Film finds audience in the pews

This year, one of the most talked-about documentaries at the Sundance Film Festival wasn't shown here - or at any of the five fringe venues that have sprung up around it.

Instead, sellout crowds traded theater seats for church pews to see the uplifting story of how faith led one man to oppose Adolf Hitler in the movie "Bonhoeffer."

Filmmakers rejected by Sundance sometimes take extreme measures to generate audience buzz, renting out restaurants or halls in Park City to screen their movies and lure film distributors. But for the first time in the 19-year history of the festival, local churches banded together to hold their own "festival" and bring "Bonhoeffer" to a wider audience.

"Bonhoeffer" will have limited distribution in US theaters later this year. And it's destined for American public television audiences about a year from now.

The film "represents the very best of what theology has to offer society in times of terrorism, conflict, and crisis," says the Rev. Scott Schiesswohl, who showed the movie to hundreds of viewers at his Park City Community Church.

After hearing about the film from its director and writer, Martin Doblemeier, Mr. Schiesswohl arranged two public screenings for his United Methodist church sanctuary.

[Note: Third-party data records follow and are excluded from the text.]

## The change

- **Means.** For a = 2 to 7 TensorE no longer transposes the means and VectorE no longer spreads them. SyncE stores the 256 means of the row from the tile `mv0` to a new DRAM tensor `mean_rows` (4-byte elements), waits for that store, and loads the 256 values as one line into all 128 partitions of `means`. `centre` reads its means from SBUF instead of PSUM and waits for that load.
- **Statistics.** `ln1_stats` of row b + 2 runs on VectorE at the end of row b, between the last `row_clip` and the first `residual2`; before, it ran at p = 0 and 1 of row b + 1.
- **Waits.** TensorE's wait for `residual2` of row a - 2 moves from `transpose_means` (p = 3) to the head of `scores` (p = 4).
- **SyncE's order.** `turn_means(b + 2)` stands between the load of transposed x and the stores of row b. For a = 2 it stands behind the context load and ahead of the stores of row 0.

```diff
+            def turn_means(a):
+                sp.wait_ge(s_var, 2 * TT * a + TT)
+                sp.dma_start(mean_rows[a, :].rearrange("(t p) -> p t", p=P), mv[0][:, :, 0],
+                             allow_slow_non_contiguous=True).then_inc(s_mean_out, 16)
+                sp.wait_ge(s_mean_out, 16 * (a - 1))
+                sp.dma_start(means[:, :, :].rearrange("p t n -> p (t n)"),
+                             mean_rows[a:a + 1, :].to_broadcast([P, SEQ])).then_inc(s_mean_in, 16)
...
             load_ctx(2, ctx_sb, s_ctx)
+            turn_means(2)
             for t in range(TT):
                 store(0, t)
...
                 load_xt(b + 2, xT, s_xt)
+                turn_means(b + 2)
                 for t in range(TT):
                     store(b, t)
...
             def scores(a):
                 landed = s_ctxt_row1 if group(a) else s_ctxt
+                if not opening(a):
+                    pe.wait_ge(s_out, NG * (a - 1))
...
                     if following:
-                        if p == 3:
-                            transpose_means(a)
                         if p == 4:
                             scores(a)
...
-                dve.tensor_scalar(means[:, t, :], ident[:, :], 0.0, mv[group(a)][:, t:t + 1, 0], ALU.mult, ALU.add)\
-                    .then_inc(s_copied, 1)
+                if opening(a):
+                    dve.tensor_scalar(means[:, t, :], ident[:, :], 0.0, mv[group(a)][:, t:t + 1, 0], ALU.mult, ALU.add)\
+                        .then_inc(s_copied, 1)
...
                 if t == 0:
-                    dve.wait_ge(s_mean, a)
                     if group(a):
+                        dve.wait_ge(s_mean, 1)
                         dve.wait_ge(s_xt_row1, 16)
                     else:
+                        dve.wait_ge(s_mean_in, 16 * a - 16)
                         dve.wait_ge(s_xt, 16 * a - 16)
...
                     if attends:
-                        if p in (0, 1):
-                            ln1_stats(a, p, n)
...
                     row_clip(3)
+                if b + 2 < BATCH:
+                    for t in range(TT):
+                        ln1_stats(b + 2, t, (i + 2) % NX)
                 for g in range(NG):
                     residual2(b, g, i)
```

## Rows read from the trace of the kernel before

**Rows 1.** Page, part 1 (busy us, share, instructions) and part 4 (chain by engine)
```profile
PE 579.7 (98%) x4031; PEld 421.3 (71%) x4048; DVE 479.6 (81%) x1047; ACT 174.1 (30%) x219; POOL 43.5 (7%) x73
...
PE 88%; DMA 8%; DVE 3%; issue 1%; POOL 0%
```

He also contacted local Lutheran and Roman Catholic clergy in town, who wanted to do the same. A total of six screenings took place.

"The film is getting a lot of attention from churches and universities," Mr. Doblemeier says, "because when people see this film, they want to talk about it."

The movie follows the life of Dietrich Bonhoeffer, who grew up like many Germans believing that God had failed them because of their military defeat in World War I.

To the surprise of his family and friends, Bonhoeffer accepts a teaching fellowship at a seminary in New York. There, he attends a Baptist church in Harlem and is inspired to take his faith out of the pews and into daily life.

When he returns to Germany in 1933, Bonhoeffer speaks against Hitler during a radio broadcast that is ended by censors. He continues efforts to overthrow Hitler, but he and members of his resistance group are allowed to continue their lives without arrest - until April 1943, when they are linked to an attempt to assassinate Hitler.

At one local screening, the audience of more than 260 stayed long after the film to ask questions and offer comments.

"It all becomes a question of faith - of answering the questions Bonhoeffer asked himself: 'What is the will of God for my life? What is my purpose? And then of fully living our faith in this life here and now - rather than in an afterlife,' " says Schiesswohl.

Filmmaker Doblemeier's Journey Films has produced "Thomas Jefferson: A View from the Mountain" for Virginia Public Television and a syndicated cable TV series.

"The reason this film is so important at this time," Doblemeier says, "is because it addresses relevant questions about what we're reading in today's news."